What comes after Second Life?
CEO Sam Palmisano took to the popular virtual world Second Life to announce a $100 million spending plan on virtual worlds for real-world business problems, what’s comes next?
Plenty, IBM officials told internetnews.com. IBM is funding development of simplified business engines to help small businesses tap into Web 2.0, and real-time translation services. One of the projects is called “Digital Me” to create a secure, user-friendly device to help people store their personal content. Another is branchless banking for the masses to help financial institutions provide basic banking services to remote or inaccessible populations in fast-growing emerging markets.
There is one looking at an integrated mass transit information system; an environmental unit focused on advanced water modeling, water filtration via nanotechnology and efficient solar power systems.
The new business ideas are the product of a collaborative effort among IBM employees and select partners and customers to determine new directions that could drive both significant business growth and improvements to human health, the environment and other global concerns.
The ideas, the product of a company-wide collaboration called Innovation Jam, helped fuel new ideas but also helped validate some things the company was already doing, said Jurij Paraszczak, IBM’s director of industry solutions and venture capital group relations manager.
IBM expects to generate almost immediate returns from some of the ideas, but recognizes that others will take longer to mature into viable business models.
“We expect that for most of these, there will be a very good return, indeed. In some cases it could be better than ten to one,” he told internetnews.com.
Paraszczak said the $100 million investment, to be divided about evenly between the 10 new businesses, will be spent over two years.
And don’t forget, he added, that it took the business community a good five years to figure out how to create solid businesses off the Internet.
“It was a new opportunity to create new business for IBM and a way to refocus our efforts into areas we may not have launched into immediately by ourselves,” he said.
For instance, without the stimulus from Innovation Jam, he said, “we may not have taken the initiative to say, what can we do with photo-voltronics and improving the optimization of the power supply.”
He said that contributors were adamant about creating businesses that “are about what needs to happen in the world, not just for IT, but for healthy living or a healthy planet.”
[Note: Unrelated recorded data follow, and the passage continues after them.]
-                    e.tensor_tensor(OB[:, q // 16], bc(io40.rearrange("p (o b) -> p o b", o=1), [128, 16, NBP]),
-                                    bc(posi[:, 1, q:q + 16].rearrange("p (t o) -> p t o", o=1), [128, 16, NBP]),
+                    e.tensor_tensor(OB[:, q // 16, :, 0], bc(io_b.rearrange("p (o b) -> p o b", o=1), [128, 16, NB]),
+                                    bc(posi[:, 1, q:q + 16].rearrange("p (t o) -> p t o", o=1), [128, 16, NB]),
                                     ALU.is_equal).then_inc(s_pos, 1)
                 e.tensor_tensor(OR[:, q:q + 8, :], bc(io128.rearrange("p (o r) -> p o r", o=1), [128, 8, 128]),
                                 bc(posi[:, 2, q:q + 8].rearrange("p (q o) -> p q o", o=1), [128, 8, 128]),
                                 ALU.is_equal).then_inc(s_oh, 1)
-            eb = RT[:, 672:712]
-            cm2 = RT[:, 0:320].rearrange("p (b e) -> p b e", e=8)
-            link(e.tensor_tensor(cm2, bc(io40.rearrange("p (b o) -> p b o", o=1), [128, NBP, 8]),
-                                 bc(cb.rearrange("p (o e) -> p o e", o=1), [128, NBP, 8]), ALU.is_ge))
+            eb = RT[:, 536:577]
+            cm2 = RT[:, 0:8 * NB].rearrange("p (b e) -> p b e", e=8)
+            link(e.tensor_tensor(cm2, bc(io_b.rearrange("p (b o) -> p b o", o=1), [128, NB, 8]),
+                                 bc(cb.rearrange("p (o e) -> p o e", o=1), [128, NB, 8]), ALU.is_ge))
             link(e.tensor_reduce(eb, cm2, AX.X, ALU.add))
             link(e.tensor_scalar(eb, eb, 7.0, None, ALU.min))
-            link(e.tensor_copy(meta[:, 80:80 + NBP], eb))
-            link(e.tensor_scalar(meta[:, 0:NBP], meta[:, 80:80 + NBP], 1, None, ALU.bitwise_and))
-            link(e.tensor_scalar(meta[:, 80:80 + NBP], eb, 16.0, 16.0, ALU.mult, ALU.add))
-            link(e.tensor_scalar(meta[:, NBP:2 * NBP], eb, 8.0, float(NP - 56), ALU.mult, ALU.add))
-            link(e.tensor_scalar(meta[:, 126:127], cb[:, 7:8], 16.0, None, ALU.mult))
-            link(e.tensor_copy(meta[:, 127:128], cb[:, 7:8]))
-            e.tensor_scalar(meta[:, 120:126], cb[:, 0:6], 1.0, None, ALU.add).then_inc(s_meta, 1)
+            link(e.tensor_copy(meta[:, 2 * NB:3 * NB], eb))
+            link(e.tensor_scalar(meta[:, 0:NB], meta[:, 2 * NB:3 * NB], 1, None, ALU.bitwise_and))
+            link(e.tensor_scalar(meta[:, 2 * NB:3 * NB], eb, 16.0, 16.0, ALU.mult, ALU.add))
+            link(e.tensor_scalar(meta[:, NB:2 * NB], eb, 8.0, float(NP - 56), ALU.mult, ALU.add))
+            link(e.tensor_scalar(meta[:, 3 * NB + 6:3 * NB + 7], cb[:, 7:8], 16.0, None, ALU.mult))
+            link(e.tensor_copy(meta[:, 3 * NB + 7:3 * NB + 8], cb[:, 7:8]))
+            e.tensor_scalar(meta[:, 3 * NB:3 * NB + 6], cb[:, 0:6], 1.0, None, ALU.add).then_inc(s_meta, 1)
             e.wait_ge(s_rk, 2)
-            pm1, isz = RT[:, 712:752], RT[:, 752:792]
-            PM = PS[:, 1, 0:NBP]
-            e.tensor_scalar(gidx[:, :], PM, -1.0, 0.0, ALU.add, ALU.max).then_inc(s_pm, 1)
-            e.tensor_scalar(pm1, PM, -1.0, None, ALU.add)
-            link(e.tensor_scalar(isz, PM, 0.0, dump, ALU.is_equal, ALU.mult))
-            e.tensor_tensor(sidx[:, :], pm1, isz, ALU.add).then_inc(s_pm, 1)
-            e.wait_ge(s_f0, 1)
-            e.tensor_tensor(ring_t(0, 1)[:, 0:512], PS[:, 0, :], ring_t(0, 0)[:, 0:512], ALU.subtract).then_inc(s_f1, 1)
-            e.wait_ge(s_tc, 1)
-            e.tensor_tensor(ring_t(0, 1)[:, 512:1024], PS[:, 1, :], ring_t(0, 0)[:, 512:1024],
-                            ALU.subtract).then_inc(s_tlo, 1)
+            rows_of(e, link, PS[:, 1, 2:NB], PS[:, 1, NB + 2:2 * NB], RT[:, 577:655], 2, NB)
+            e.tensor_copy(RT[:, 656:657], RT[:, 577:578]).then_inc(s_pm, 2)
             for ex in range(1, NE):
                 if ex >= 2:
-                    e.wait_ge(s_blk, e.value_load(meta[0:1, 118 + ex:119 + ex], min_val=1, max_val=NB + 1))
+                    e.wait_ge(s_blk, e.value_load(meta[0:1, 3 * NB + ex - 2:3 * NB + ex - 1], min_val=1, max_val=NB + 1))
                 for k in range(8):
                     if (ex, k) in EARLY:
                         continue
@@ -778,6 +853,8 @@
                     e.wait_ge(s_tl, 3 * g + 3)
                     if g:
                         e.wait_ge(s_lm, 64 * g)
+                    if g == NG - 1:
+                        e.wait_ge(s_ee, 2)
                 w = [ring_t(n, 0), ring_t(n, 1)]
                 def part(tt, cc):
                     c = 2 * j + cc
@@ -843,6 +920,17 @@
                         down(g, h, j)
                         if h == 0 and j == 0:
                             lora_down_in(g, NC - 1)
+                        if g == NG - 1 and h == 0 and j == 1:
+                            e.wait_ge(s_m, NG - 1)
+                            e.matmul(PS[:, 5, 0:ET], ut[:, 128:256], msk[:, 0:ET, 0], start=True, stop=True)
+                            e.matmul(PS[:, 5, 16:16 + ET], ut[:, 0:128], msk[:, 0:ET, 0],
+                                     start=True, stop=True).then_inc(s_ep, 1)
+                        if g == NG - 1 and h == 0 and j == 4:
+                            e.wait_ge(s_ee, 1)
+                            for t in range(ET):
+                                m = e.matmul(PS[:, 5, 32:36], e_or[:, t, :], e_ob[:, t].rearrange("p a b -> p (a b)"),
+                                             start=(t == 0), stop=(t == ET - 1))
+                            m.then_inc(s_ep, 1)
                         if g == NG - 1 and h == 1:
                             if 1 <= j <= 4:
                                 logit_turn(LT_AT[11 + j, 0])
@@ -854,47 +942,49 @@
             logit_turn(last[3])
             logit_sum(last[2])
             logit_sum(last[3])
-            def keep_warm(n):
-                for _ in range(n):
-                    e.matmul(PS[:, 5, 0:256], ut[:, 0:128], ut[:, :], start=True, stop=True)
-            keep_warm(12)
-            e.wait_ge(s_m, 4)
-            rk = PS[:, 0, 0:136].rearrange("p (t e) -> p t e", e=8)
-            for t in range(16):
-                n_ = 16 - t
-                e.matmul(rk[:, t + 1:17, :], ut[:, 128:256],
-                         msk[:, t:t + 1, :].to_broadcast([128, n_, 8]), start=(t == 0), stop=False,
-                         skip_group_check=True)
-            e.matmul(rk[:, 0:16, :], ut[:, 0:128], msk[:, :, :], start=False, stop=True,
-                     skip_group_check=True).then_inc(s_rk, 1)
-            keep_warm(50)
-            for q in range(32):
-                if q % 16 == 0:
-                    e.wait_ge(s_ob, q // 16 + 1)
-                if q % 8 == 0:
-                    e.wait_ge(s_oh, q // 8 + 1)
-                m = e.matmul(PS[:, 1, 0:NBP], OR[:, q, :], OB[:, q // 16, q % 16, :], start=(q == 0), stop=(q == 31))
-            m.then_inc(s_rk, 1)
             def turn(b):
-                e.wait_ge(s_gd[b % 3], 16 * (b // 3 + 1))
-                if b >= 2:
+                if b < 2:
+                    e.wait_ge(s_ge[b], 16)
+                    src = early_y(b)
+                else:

He does think some new businesses could generate quick results: a smart healthcare payment system that overhauls healthcare payment and management systems through the use of small personal devices; an electronic health record system that supports the automatic updating of and pervasive access to personal healthcare records and the integration of patient data with global payer/provider transaction systems; and intelligent utility networks, which will lower power consumption in the world’s power grids by building in “intelligence” in the form of real-time monitoring, control, analysis, simulation and optimization.
Virtual worlds can “provide capabilities we don’t have in real life that can be used in the context of others’ capabilities that don’t exist in real life either.”
He said IBM doesn’t expect this idea to generate any real business in the short term. “We’ve got the technology team in place, but nobody is responsible for bringing that out to market yet because we’ve got more work to do.”